The system design was inspired on an initial analysis of information contained in various data resources related to toxicology, covering databases, literature, EPARs and a small sample of printed EFPIA toxicological reports provided by one of the partners. This information was used to define the overall text mining strategy to be followed, the type of entities and methods to be used and which data types contain in the industry reports could be captured from the other document collections. Thereafter followed the document data set construction, automatic retrieval of EPARs, NDAs in addition to the entire PubMed database and a large set of full text articles. These documents were standardized, converted to plain text, pre-processed, tokenized (including sentence boundary recognition).

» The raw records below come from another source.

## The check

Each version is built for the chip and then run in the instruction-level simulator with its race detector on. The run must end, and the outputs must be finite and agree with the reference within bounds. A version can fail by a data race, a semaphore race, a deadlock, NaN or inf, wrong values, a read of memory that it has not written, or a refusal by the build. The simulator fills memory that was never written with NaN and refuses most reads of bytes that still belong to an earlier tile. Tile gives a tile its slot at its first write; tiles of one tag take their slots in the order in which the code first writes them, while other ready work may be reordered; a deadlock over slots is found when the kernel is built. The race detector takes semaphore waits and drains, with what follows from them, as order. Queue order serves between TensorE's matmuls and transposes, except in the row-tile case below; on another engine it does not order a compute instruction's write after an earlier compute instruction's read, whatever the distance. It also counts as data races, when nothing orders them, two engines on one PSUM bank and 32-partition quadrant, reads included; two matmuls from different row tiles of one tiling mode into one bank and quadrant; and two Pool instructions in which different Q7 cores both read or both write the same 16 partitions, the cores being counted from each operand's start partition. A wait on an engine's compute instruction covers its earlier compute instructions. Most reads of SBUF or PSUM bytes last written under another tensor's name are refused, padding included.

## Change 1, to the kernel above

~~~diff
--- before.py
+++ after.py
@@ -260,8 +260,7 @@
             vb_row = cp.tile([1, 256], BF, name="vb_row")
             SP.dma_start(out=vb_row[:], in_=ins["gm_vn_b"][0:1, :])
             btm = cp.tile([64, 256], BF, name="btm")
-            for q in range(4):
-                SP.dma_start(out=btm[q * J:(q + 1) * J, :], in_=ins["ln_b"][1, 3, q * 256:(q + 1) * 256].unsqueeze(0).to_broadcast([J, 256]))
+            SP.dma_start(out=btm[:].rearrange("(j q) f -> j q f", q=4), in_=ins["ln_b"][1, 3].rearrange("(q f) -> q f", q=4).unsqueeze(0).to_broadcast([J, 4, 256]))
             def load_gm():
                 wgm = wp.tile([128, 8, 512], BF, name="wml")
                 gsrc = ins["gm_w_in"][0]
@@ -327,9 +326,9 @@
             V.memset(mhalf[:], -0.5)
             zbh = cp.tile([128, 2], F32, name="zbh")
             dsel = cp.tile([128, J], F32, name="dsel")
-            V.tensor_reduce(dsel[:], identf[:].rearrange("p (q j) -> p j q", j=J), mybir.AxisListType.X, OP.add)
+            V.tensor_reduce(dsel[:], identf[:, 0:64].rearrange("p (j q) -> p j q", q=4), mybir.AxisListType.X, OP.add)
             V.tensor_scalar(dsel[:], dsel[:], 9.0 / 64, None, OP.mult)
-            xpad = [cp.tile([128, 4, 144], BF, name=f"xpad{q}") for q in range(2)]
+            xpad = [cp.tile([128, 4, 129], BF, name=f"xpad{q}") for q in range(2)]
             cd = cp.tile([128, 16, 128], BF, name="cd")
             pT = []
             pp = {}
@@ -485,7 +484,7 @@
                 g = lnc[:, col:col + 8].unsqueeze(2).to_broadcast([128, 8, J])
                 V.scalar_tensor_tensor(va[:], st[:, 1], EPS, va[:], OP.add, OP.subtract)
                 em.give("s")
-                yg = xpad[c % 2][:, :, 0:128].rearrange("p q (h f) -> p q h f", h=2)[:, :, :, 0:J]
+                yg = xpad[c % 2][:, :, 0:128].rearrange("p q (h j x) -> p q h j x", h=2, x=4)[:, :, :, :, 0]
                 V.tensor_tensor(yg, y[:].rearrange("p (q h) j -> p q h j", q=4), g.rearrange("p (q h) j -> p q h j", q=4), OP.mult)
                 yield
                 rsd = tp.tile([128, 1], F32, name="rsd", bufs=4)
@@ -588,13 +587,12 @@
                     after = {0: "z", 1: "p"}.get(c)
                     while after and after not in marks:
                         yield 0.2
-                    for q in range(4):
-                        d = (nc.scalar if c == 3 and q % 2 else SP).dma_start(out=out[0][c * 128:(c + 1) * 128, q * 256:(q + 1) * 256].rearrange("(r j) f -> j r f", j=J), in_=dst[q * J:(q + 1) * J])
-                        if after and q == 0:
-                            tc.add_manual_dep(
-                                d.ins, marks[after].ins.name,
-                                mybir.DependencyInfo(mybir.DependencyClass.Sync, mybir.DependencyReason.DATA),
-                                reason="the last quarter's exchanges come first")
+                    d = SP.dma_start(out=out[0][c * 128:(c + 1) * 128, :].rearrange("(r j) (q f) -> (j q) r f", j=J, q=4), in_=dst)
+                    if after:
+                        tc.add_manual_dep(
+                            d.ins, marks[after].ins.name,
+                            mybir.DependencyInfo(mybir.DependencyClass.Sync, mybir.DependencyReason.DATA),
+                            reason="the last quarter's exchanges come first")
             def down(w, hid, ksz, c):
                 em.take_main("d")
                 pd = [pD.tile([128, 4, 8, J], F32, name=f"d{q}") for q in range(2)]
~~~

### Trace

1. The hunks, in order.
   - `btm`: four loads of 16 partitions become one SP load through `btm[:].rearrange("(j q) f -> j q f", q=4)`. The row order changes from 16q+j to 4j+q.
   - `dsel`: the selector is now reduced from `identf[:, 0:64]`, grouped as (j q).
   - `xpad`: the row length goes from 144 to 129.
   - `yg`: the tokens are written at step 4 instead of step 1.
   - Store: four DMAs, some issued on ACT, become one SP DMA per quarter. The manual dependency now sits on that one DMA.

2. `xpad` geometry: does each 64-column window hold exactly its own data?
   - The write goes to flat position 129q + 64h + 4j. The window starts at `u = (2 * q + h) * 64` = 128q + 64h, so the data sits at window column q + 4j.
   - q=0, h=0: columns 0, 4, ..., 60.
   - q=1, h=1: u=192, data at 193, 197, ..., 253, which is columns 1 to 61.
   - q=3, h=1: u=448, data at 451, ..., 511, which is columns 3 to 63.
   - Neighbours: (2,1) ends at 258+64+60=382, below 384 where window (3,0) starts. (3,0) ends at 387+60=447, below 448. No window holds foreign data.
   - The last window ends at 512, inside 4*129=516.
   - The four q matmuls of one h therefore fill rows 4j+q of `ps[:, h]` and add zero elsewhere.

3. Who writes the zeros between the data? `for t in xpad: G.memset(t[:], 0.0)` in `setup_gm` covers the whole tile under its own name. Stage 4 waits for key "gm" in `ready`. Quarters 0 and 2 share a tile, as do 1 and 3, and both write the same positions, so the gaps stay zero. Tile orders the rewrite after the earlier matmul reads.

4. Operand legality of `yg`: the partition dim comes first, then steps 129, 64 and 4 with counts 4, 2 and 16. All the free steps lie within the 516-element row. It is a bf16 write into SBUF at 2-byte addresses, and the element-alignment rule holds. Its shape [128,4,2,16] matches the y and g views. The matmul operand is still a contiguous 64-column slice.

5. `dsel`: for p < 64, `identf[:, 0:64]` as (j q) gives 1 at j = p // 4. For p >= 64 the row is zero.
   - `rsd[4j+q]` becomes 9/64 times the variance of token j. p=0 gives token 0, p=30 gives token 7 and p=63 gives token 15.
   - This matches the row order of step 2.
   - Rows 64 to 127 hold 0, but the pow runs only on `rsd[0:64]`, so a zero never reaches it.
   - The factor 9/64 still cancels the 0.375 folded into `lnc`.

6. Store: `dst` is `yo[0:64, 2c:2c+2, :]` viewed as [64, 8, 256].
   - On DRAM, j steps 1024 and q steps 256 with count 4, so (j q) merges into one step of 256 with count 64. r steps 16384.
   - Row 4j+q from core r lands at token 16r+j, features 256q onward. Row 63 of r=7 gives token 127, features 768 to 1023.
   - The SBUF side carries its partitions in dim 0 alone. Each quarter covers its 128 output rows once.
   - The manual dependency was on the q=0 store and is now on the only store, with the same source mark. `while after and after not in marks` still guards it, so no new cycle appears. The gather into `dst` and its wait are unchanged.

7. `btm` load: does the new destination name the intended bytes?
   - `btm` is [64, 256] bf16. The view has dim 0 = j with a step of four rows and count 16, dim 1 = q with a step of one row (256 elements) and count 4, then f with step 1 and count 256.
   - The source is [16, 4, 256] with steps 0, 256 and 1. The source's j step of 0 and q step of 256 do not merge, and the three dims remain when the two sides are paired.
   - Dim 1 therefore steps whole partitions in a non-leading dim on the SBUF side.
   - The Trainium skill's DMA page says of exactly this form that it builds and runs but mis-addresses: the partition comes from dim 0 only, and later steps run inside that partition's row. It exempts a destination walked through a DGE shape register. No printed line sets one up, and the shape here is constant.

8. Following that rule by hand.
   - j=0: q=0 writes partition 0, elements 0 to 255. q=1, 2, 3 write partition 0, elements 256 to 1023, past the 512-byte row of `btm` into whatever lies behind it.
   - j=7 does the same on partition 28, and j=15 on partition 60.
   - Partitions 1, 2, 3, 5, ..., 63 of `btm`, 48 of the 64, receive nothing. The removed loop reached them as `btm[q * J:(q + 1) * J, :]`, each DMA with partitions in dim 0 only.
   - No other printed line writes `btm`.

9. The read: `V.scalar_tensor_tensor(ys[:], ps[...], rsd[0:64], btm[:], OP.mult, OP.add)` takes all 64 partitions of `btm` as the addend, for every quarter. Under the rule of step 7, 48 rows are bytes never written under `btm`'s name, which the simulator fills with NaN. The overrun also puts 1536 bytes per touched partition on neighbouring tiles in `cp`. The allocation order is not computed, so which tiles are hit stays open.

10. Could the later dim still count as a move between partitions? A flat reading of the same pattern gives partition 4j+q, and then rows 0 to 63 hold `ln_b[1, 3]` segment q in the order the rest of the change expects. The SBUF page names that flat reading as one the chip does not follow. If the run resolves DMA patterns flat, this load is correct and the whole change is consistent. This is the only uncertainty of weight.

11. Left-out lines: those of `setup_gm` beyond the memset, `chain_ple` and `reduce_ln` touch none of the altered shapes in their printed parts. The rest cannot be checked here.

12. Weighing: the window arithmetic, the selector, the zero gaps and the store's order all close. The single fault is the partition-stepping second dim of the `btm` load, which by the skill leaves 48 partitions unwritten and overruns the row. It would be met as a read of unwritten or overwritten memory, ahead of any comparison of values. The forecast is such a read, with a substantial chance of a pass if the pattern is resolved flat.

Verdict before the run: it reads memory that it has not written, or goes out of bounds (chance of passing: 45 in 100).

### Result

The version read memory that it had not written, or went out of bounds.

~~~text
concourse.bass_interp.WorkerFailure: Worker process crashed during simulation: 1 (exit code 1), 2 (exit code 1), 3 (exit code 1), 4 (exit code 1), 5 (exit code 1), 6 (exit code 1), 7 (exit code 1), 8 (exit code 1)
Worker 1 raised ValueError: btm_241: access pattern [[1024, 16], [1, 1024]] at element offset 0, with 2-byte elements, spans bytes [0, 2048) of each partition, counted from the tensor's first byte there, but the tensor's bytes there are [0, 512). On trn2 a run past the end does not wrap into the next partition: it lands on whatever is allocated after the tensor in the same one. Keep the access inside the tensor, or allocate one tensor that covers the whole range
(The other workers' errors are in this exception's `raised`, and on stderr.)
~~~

To avoid limitations related to the lack (at this stage) of a proper ontology useful for text indexing and retrieval of hepatotoxicity textual data we opted for a text categorization strategy requiring only a small seed set of high precision hepatotoxicity keywords. A collection of PubMed abstract records relevant for drug-induced liver diseases suitable for text mining purposes was assembled, mainly derived from the Comparative Toxicogenomics Database (CTD). A semi-supervised text classification system based on Support Vector Machines was constructed, both to do the classification at the level of abstracts/passages as well as individual sentences. This system contained distinct classifiers for sentences from scientific literature and for sentences from EPARs. Validation was done on documents annotated in CTD as relevant for drug-induced liver disease.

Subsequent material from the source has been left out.